The Anadarko Basin stretches across the Texas Panhandle into northwestern Oklahoma. It is the deepest sedimentary basin in the U.S. and offers a wealth of stacked pay, boasting nearly 23 billion barrels of oil equivalent of cumulative oil and gas production. Driven by industry's desire for liquids-weighted production, this area has seen a flurry of horizontal drilling and M&A transactions.

These latest endeavors are not just in shale plays such as the Woodford, but also in the numerous liquids-rich conventional reservoirs that are now being drilled horizontally. Examples include plays such as the Granite Wash, Mississippi Lime and Cleveland.

Production. Liquids production in the Anadarko Basin has quietly grown over the previous few years.
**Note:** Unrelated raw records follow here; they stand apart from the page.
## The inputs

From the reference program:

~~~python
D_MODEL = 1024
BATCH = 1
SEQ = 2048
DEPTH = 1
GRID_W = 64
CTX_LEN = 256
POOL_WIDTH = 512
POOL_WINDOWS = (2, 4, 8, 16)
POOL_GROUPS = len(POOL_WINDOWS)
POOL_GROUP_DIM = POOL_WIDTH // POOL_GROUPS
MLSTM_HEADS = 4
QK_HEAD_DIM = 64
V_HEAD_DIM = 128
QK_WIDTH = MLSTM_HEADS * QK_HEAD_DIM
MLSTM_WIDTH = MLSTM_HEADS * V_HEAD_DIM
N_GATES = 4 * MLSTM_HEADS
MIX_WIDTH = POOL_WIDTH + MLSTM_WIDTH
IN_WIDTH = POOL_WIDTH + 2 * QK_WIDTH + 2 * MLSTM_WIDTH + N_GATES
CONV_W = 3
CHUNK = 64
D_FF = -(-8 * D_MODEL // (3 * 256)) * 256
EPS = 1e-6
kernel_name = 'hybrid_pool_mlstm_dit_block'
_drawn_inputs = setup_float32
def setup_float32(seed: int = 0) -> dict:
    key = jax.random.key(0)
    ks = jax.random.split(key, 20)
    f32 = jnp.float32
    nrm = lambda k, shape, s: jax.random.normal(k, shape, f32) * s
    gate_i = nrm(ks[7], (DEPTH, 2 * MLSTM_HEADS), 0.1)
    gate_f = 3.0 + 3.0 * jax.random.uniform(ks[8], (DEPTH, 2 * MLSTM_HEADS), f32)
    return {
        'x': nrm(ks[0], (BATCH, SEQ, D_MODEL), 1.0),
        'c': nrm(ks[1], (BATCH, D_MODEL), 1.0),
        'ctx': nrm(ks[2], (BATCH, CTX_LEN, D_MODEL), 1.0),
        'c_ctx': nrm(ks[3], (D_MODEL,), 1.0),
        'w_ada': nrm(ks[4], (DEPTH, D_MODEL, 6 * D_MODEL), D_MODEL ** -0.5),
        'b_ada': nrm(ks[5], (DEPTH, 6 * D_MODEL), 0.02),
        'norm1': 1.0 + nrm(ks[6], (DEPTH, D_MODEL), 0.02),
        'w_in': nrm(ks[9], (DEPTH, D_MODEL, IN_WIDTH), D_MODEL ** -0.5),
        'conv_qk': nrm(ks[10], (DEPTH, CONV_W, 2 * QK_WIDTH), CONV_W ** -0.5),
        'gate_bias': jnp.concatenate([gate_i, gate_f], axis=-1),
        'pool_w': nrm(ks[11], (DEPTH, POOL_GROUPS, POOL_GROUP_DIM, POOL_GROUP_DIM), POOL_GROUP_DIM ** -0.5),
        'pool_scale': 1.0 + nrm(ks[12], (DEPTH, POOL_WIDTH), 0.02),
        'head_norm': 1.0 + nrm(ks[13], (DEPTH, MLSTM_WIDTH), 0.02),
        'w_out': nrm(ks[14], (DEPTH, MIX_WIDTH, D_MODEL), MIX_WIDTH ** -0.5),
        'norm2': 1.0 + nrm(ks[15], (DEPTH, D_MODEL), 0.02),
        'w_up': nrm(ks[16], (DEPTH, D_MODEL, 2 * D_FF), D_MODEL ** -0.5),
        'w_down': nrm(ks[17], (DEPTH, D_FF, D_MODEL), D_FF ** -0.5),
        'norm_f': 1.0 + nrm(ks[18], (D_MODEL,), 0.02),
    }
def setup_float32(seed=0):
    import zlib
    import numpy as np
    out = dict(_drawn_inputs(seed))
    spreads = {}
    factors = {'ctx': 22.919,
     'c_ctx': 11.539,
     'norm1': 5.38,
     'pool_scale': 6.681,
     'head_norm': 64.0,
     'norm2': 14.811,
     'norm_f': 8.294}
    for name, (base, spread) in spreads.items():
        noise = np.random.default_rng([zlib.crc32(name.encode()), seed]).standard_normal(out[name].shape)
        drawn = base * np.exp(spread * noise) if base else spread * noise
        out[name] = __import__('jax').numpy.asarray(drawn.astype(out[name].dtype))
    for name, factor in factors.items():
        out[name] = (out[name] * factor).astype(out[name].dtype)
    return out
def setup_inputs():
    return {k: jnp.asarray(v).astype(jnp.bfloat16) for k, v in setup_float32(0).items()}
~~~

For the past two decades, oil production steadily declined at about 7% a year, until 2006, when increasing oil prices drove a reversal to an annual increase of 8%.

The number of total horizontal wells in the basin expanded from some 1,000 in 2006 to about 3,500 in 2011, resulting in increased production from approximately 3,400 barrels per day in 2006 to 96,000 barrels daily in 2011.

Horizontal gas production, including natural gas liquids, increased over 1.4 billion cubic feet per day during that same time period, offsetting the decline caused by falling gas prices.

The primary contributors to this surge in horizontal liquids production include the Granite Wash (multiple intervals), Cleveland, Woodford, Mississippian, Marmaton and Tonkawa.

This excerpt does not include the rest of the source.